There is some evidence that pharmaceutical companies may be manipulating diabetes thresholds to sell more drugs. For example, in 2012, a Reuters investigation found that an insulin maker led a campaign to lower the A1c target for diabetes from 7% to 6.5%. This change meant that more people would be diagnosed with diabetes and require treatment, which would benefit pharmaceutical companies.
Diabetes prevalence
The American Diabetes Association, a leading authority on diabetes, has also been criticised for its close ties to pharmaceutical companies. The ADA has received millions of dollars in funding from pharmaceutical companies, and some of its members have served as consultants to these companies. As a result, there have been concerns that the ADA’s recommendations on diabetes treatment may be biased in favour of pharmaceutical interests.
However, it is important to note that the ADA’s recommendations are based on scientific evidence. The organisation has a rigorous process for developing its guidelines, and it includes experts from a variety of fields, including academia, clinical practice, and patient advocacy. Additionally, the ADA’s recommendations are regularly updated to reflect the latest scientific evidence.
The diabetes market is a case in point. The US-based National Library of Medicine reports that corporate entities are redefining illness, health, and treatment guidelines for type 2 diabetes and prediabetes. This redefinition has notably expanded the population prescribed diabetes drugs, turning it into a billion-dollar market.
All medications carry side effects, and diabetes medicines are no exception. The drugs recommended for diabetes, often accompanied by major complications, contribute significantly to the pharmaceutical industry’s growth, particularly in treating chronic conditions like hypertension and hyperlipidaemia.
Researchers in the study “Are Corporations Re-Defining Illness and Health? The Diabetes Epidemic, Goal Numbers, and Blockbuster Drugs” express concern over the lack of oversight in standard-setting committees regarding the long-term impacts of these drugs.
The Indian pharmaceutical industry’s shortcomings are well-documented.
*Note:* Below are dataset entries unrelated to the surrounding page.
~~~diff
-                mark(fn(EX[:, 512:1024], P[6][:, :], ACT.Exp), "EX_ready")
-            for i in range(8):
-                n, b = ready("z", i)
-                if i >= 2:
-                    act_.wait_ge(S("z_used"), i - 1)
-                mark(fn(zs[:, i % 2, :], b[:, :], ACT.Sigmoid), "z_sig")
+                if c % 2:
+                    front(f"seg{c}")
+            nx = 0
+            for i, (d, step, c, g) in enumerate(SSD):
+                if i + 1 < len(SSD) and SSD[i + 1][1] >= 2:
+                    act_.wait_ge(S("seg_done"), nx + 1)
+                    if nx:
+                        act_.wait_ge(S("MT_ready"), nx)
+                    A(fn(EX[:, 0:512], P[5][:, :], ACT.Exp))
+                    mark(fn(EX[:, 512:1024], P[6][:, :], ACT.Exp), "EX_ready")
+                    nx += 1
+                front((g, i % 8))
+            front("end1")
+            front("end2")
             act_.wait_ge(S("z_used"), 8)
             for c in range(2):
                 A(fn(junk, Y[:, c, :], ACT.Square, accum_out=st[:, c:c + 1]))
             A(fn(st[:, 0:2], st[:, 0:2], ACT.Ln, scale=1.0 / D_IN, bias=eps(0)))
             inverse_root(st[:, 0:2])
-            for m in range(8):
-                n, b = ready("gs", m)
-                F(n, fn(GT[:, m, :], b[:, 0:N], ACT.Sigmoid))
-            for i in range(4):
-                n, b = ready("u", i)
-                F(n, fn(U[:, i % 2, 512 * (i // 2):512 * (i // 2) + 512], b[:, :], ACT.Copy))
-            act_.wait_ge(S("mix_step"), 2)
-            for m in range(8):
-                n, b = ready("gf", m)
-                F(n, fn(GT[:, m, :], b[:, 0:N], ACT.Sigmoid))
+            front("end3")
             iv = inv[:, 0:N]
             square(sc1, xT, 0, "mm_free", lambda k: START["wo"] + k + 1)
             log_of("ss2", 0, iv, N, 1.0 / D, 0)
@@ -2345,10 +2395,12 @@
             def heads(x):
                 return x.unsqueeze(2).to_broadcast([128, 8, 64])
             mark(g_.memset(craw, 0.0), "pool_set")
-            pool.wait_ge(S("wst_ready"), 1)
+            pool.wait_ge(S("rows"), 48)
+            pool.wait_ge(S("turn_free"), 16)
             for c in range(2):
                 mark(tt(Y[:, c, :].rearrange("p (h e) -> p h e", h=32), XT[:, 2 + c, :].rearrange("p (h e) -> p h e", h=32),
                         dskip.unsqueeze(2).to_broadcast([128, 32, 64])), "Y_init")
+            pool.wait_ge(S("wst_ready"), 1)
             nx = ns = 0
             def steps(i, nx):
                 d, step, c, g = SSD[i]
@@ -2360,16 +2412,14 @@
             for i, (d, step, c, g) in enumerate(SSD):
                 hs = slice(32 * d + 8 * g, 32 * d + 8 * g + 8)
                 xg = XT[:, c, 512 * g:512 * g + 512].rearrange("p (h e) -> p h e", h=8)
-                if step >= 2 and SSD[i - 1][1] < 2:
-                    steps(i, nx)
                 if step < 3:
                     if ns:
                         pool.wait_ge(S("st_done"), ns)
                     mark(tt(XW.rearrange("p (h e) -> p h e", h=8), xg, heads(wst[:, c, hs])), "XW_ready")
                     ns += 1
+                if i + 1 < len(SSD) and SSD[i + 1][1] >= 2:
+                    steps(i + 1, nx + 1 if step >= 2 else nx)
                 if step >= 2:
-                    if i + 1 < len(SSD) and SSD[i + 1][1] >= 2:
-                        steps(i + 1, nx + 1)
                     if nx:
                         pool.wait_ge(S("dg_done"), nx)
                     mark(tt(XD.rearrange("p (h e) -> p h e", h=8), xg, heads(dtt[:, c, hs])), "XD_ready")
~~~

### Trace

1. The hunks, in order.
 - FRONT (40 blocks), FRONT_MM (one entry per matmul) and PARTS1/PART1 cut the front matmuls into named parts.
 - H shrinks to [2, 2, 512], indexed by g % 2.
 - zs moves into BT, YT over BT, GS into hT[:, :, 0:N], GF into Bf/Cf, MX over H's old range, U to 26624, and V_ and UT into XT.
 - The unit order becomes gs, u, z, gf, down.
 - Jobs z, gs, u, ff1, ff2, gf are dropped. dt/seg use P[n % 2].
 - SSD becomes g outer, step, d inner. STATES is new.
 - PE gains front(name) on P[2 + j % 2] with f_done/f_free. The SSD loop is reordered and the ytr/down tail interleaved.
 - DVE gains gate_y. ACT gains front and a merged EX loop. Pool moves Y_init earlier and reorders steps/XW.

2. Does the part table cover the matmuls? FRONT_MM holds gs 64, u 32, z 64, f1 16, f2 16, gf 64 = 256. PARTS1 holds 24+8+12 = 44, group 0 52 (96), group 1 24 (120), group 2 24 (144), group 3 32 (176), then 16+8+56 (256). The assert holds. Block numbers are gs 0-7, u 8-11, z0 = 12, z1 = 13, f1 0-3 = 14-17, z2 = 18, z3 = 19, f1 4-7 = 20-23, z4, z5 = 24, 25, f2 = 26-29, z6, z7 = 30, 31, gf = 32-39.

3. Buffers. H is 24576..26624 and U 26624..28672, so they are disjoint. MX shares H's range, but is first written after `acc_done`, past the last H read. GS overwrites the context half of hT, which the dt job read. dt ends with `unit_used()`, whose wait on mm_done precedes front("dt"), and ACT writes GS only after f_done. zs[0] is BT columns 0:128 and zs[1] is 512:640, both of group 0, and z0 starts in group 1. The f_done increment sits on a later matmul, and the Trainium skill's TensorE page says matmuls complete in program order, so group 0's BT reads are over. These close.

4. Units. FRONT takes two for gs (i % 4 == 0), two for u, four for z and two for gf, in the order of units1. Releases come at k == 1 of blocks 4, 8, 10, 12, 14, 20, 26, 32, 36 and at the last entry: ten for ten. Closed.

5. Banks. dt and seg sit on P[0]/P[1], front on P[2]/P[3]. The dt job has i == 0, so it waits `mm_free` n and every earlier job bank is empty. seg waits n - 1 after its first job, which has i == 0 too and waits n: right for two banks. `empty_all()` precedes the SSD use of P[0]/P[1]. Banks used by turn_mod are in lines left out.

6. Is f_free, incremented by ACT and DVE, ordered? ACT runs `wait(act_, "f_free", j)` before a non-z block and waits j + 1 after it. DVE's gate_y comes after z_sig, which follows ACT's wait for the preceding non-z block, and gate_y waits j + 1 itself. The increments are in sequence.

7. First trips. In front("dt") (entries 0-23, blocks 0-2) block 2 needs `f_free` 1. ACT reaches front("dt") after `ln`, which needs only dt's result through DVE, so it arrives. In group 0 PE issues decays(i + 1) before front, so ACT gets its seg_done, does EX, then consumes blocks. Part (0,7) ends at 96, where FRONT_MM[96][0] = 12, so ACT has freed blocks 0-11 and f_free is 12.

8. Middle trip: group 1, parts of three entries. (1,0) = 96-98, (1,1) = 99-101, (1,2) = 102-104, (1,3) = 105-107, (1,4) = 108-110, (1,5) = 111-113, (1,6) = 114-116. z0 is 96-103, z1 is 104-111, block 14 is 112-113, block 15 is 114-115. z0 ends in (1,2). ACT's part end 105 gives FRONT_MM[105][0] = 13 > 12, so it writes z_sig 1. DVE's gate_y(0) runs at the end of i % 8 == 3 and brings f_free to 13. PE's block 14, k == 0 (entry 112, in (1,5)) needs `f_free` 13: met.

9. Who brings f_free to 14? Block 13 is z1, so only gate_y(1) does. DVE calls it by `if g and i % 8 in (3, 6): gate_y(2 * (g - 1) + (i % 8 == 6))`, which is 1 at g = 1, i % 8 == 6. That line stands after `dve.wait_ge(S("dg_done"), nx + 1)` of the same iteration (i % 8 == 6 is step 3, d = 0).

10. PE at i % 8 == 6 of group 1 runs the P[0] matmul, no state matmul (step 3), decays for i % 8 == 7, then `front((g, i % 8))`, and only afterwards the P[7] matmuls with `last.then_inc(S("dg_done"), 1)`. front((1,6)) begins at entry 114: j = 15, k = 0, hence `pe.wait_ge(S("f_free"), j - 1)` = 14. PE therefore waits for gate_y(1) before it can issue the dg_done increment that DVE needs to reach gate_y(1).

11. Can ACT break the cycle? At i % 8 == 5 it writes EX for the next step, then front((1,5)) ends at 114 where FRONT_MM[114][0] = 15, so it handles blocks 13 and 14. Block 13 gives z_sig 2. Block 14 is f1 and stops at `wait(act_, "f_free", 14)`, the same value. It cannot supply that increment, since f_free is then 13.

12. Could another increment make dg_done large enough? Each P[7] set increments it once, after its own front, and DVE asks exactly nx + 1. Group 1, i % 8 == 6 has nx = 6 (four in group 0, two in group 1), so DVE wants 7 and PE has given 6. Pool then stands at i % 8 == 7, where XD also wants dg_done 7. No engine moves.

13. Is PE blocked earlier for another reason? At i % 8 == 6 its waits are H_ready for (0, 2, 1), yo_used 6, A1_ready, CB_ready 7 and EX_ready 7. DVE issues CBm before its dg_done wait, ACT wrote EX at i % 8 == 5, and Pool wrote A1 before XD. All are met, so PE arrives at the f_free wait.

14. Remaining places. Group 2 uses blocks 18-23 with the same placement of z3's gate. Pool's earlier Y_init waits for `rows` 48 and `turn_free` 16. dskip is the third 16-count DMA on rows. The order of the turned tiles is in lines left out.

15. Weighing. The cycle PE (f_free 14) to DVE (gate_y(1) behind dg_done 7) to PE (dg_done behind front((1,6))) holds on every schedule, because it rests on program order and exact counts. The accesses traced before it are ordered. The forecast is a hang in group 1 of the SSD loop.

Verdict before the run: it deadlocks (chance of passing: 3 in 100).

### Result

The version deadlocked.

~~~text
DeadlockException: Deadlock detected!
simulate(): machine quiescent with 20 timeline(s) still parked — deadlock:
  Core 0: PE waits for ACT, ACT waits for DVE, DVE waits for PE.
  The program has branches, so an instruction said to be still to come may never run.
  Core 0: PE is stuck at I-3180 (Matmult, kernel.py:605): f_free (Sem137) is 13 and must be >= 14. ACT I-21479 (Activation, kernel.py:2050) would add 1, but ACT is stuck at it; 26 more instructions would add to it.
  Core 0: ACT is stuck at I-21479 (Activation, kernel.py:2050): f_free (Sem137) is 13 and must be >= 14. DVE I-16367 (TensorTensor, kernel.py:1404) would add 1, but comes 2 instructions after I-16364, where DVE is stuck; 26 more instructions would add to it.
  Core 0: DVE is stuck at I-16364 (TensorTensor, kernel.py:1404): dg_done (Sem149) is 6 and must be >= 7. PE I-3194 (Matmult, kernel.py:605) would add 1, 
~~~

In “Bottle of Lies,” investigative journalist Katherine Eban exposes fraud and deception by major pharma players. Similarly, “Truth Pill” by Dinesh Singh and Prashant Reddy highlights the Indian state’s negligence towards a quality crisis in its domestic pharmaceutical market, leading to fatalities in India and abroad. The authors note the presence of outdated or absent regulations in certain areas.
Diabetes in India is reaching alarming proportions. According to Metropolis Healthcare, nearly 40% of the adult population is diabetic, with a higher 40.31% being prediabetic – a notable increase from previous years. The risk of developing diabetes over a lifetime for adults over 20 years is 50%, escalating with age and obesity. Men have a higher prevalence of diabetes than women, with rates just over 7% in men compared to just over 5% in women.
A concerning trend in India is the silent progression of diabetes. Many patients remain unaware of their condition, leading to gradual damage to vital organs like the heart, kidneys, liver, and pancreas. The International Diabetes Federation reports that seven out of 10 diabetics are diagnosed following complications. Lack of early detection severely impacts kidney and heart health.
Eroding confidence in India’s pharmaceutical industry calls for an urgent overhaul to preserve its global reputation. Contrarily, the government has been easing regulations in the pharma sector, enabling corporations to exploit loopholes for profit. In August 2022, Policy Circle argued for a shift in government focus from appeasing businesses to ensuring public well-being.
The government and policymakers must exercise caution, limiting the pharmaceutical industry’s influence over medical practice and knowledge. When commercial interests shape scientific knowledge production, interpretation, application, and regulatory oversight, public health risks become a concerning reality.